Task instructions: Your answer must consist of exactly the lines below, starting with the line with "The version failed with a data race." and going on through the line with "Prior Instruction I-4201", and nothing else.

━━ Given records ━━

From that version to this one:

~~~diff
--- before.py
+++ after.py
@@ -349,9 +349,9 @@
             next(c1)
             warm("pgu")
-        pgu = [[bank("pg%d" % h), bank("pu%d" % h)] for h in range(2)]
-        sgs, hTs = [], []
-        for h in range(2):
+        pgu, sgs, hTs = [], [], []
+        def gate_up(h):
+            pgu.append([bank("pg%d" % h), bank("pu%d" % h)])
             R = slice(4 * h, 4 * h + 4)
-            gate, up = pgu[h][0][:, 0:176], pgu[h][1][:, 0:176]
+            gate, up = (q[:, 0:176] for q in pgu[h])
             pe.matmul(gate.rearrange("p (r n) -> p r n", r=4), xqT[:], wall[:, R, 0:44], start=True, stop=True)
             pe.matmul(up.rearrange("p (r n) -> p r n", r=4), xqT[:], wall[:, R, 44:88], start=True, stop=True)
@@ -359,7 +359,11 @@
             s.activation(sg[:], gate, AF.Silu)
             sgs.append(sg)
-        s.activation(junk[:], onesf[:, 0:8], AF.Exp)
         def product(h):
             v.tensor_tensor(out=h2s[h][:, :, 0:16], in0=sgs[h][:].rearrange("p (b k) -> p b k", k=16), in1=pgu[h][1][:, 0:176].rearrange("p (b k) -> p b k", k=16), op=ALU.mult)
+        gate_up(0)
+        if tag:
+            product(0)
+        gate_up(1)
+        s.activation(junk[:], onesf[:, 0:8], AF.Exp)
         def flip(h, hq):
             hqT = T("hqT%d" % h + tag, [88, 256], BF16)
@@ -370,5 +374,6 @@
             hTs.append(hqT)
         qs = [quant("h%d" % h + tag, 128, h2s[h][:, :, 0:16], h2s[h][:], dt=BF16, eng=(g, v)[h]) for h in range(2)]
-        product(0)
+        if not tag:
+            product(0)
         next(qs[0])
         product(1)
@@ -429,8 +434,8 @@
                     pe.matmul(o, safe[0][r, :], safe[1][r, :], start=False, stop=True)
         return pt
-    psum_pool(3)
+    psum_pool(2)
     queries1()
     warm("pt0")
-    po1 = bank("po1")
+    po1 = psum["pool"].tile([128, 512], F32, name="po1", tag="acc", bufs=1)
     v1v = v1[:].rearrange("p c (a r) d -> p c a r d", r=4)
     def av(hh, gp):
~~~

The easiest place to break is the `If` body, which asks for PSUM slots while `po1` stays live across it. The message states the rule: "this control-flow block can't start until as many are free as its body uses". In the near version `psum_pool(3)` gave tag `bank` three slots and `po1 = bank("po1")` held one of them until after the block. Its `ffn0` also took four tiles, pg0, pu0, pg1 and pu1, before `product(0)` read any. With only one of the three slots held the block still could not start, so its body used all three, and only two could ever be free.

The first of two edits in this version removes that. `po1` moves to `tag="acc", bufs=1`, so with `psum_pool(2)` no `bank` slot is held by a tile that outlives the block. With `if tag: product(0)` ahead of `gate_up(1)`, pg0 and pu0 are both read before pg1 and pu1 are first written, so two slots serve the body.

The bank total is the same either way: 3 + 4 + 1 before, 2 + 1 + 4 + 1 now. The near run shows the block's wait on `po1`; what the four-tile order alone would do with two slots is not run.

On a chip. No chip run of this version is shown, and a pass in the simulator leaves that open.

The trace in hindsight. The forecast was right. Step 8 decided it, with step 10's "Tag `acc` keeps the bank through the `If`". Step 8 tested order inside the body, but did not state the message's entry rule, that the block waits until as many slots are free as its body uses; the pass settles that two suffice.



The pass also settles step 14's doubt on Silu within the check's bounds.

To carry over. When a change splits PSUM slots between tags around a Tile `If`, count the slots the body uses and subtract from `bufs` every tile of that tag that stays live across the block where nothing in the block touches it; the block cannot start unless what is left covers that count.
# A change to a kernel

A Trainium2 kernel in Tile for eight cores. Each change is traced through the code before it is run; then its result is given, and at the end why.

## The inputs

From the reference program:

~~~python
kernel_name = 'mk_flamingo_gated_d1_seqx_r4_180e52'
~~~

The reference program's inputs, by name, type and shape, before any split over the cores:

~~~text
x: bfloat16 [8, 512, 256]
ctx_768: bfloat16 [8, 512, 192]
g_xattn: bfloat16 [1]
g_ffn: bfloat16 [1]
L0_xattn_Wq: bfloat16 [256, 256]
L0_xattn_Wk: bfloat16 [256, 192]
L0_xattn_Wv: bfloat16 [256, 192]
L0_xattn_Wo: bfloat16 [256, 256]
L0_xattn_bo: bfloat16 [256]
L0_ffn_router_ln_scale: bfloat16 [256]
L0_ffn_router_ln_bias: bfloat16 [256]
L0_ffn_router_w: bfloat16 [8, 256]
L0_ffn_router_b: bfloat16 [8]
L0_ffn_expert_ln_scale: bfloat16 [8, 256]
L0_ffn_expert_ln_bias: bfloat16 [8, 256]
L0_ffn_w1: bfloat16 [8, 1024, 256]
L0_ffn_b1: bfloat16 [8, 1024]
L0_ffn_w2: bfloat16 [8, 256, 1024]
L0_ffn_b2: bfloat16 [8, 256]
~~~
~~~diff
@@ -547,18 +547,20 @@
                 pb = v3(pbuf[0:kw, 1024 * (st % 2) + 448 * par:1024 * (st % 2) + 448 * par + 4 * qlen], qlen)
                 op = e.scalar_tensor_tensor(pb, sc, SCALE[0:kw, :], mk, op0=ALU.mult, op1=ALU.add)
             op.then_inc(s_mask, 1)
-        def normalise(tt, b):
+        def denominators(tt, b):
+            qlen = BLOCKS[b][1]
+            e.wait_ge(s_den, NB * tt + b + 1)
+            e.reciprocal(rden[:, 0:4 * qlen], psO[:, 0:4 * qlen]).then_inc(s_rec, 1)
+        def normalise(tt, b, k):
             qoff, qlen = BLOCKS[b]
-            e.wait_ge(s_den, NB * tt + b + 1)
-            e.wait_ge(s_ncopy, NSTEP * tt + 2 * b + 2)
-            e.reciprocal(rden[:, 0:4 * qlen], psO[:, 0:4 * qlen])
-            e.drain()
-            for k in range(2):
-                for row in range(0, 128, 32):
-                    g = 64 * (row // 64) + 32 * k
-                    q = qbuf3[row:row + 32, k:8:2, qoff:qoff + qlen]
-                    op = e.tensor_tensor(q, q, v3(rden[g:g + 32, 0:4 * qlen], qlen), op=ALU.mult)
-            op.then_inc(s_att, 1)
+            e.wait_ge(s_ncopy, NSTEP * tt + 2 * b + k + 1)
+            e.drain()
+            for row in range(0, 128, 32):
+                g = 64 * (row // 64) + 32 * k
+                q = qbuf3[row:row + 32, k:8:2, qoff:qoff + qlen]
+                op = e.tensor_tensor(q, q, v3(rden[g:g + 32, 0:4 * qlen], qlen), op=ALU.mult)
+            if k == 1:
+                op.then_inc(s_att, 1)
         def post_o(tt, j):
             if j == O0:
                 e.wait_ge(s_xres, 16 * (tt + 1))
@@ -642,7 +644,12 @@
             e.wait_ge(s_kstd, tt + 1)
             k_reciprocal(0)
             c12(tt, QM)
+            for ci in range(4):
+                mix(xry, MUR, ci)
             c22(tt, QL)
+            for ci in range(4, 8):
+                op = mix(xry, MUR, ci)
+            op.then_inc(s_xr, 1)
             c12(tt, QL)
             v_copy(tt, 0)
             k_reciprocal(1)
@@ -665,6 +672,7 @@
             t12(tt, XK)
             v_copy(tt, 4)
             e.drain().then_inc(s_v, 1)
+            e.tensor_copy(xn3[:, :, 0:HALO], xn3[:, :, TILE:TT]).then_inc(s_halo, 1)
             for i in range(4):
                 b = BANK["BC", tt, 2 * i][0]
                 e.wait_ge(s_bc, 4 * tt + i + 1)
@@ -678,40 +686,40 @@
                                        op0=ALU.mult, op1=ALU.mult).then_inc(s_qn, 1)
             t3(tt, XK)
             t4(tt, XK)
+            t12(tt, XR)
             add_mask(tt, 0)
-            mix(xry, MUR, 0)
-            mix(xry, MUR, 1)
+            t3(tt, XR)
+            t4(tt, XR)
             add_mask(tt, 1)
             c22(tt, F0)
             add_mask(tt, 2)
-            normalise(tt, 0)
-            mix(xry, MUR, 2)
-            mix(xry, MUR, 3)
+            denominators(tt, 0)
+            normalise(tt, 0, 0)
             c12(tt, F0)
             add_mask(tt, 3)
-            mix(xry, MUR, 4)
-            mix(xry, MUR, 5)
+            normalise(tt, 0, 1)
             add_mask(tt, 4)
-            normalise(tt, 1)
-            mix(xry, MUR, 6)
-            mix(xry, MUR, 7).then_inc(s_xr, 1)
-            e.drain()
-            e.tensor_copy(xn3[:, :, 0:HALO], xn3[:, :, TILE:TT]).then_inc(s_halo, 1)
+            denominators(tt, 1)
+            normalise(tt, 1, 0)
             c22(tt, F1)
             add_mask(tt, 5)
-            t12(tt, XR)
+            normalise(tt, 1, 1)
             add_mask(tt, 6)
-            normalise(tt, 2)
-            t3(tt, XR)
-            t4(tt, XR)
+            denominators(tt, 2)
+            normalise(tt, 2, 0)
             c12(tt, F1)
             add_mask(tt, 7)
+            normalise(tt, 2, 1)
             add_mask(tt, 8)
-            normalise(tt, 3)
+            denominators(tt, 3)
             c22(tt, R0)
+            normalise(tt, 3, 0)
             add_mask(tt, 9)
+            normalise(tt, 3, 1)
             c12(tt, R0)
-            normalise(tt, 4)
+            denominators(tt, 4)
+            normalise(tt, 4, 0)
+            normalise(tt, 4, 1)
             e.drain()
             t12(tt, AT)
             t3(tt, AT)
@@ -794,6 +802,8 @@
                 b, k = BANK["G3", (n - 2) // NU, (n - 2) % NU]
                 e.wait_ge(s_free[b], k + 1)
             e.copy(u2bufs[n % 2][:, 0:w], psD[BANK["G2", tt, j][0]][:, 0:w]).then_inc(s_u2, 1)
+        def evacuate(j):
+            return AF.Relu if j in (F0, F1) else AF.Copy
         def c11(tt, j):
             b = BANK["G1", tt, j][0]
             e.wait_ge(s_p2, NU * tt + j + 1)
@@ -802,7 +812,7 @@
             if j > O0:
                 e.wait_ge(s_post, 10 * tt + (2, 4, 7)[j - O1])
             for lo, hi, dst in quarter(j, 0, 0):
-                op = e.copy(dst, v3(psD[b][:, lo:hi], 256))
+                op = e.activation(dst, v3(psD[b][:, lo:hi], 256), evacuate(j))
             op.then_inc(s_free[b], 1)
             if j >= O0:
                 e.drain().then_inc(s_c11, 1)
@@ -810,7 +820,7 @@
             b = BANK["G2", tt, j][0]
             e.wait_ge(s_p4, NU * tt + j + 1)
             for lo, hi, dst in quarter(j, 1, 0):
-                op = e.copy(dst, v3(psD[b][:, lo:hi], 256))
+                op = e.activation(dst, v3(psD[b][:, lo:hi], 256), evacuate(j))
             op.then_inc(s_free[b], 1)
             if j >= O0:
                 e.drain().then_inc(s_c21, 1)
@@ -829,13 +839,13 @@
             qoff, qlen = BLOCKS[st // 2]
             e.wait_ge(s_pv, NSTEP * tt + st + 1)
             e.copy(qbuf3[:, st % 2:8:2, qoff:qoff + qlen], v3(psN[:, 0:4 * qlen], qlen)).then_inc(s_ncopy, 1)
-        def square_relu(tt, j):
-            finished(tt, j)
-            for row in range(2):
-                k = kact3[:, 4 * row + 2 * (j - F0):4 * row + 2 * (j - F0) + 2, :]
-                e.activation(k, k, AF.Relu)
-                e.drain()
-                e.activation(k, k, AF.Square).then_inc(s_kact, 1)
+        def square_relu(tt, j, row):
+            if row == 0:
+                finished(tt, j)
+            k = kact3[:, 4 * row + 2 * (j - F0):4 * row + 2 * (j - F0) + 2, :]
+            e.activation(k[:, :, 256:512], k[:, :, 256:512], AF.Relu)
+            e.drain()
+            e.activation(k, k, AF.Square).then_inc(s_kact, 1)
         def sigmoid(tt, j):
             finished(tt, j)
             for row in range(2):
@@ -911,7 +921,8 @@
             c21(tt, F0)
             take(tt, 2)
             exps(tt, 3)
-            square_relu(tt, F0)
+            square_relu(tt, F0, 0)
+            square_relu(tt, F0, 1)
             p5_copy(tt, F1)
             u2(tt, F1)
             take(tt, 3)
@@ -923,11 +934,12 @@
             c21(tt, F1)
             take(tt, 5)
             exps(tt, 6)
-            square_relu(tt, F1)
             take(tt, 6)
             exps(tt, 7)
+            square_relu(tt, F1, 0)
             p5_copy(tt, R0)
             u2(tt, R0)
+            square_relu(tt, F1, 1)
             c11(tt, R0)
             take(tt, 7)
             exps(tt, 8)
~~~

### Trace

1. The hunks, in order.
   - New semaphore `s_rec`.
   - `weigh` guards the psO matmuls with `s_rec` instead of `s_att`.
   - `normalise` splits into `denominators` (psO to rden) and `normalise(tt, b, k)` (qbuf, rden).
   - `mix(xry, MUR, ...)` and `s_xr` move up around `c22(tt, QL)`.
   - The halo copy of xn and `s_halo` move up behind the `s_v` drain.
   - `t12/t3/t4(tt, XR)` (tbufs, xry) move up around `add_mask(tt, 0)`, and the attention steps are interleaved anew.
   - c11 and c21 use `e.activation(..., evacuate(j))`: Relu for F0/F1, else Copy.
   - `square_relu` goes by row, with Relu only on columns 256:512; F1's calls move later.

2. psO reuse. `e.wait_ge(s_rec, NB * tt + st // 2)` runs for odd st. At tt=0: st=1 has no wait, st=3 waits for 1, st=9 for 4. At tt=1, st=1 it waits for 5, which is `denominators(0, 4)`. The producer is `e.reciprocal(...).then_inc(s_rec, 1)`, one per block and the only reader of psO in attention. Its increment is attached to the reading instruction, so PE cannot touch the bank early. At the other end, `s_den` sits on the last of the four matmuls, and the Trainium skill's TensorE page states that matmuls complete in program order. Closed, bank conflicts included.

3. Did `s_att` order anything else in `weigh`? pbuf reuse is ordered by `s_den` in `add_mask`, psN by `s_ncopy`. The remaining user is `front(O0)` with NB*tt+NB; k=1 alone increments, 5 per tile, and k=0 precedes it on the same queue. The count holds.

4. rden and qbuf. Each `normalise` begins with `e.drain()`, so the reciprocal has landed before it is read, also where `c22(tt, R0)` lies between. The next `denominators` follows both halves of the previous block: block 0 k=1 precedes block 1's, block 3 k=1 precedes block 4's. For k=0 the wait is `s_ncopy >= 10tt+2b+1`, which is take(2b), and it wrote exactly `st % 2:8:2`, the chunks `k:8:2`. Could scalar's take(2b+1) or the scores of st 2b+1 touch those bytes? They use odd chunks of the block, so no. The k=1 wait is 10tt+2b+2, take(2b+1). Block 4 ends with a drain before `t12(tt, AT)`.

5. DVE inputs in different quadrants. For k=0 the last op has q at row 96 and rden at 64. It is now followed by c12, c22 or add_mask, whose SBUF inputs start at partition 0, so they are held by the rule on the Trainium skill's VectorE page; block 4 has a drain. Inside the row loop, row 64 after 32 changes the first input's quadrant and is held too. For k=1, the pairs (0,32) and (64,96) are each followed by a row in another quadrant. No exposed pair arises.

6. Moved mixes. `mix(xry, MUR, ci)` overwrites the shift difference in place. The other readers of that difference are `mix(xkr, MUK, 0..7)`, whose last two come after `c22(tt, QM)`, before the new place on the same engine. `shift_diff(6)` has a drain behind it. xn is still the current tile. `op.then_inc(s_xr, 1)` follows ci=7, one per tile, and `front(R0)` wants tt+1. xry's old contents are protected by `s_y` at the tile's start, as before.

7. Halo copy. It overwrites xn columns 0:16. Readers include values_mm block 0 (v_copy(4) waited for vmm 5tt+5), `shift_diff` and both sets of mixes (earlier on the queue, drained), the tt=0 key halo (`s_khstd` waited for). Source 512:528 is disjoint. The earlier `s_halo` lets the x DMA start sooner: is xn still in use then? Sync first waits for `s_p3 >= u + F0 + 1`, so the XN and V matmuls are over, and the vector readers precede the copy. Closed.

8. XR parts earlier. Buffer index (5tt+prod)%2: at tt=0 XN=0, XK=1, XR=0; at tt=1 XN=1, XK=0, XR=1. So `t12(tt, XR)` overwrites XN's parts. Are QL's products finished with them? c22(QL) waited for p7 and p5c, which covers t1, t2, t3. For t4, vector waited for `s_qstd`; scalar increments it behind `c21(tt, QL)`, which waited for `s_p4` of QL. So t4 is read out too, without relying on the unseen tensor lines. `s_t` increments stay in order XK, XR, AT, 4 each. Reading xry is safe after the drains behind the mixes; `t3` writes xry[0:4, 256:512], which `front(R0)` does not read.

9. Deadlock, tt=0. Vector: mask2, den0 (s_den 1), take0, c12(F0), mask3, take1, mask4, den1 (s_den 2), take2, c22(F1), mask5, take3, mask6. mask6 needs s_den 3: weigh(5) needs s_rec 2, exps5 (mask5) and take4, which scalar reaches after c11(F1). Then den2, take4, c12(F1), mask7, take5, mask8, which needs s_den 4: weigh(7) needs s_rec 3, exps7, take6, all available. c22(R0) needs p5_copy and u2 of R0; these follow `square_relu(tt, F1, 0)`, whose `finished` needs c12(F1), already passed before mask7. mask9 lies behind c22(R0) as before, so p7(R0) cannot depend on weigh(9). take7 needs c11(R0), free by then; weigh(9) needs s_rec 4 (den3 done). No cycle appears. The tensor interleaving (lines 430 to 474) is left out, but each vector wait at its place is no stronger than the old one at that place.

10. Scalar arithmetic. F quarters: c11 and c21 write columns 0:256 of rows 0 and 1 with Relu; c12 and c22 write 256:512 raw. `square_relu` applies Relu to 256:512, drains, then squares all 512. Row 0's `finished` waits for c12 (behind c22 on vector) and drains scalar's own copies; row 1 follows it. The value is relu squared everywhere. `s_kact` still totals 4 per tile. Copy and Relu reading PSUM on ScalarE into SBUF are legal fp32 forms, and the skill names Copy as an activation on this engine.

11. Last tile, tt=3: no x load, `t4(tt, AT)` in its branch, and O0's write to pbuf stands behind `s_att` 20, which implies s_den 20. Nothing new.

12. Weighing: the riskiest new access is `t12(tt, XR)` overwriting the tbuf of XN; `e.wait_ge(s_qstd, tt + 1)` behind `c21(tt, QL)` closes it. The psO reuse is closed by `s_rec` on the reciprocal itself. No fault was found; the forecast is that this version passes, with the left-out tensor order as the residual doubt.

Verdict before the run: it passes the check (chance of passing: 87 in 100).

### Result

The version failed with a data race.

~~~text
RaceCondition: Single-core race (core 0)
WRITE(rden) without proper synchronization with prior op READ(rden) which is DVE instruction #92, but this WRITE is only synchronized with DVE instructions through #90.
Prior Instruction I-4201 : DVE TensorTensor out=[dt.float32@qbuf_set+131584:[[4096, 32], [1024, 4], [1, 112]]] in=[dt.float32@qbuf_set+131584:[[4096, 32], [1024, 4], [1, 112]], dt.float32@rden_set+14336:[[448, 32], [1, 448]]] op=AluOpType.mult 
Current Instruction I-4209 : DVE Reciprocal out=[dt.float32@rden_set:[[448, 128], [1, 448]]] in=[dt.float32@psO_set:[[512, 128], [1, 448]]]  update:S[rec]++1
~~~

━━━

Response area:
The version failed with a data race.

~~~text
RaceCondition: Single-core race (core 0)
WRITE(rden) without proper synchronization with prior op READ(rden) which is DVE instruction #92, but this WRITE is only synchronized with DVE instructions through #90.
Prior Instruction I-4201 : DVE TensorTensor out=[dt.float32@qbuf_set+131584:[[4096, 32], [1024, 4], [1, 112]]] in=[dt.float32@qbuf_set+131584:[[4096, 32], [1024, 4], [1, 112]], dt.float32@rden_set+14336:[[448, 32], [1, 448]]] op=AluOpType.mult 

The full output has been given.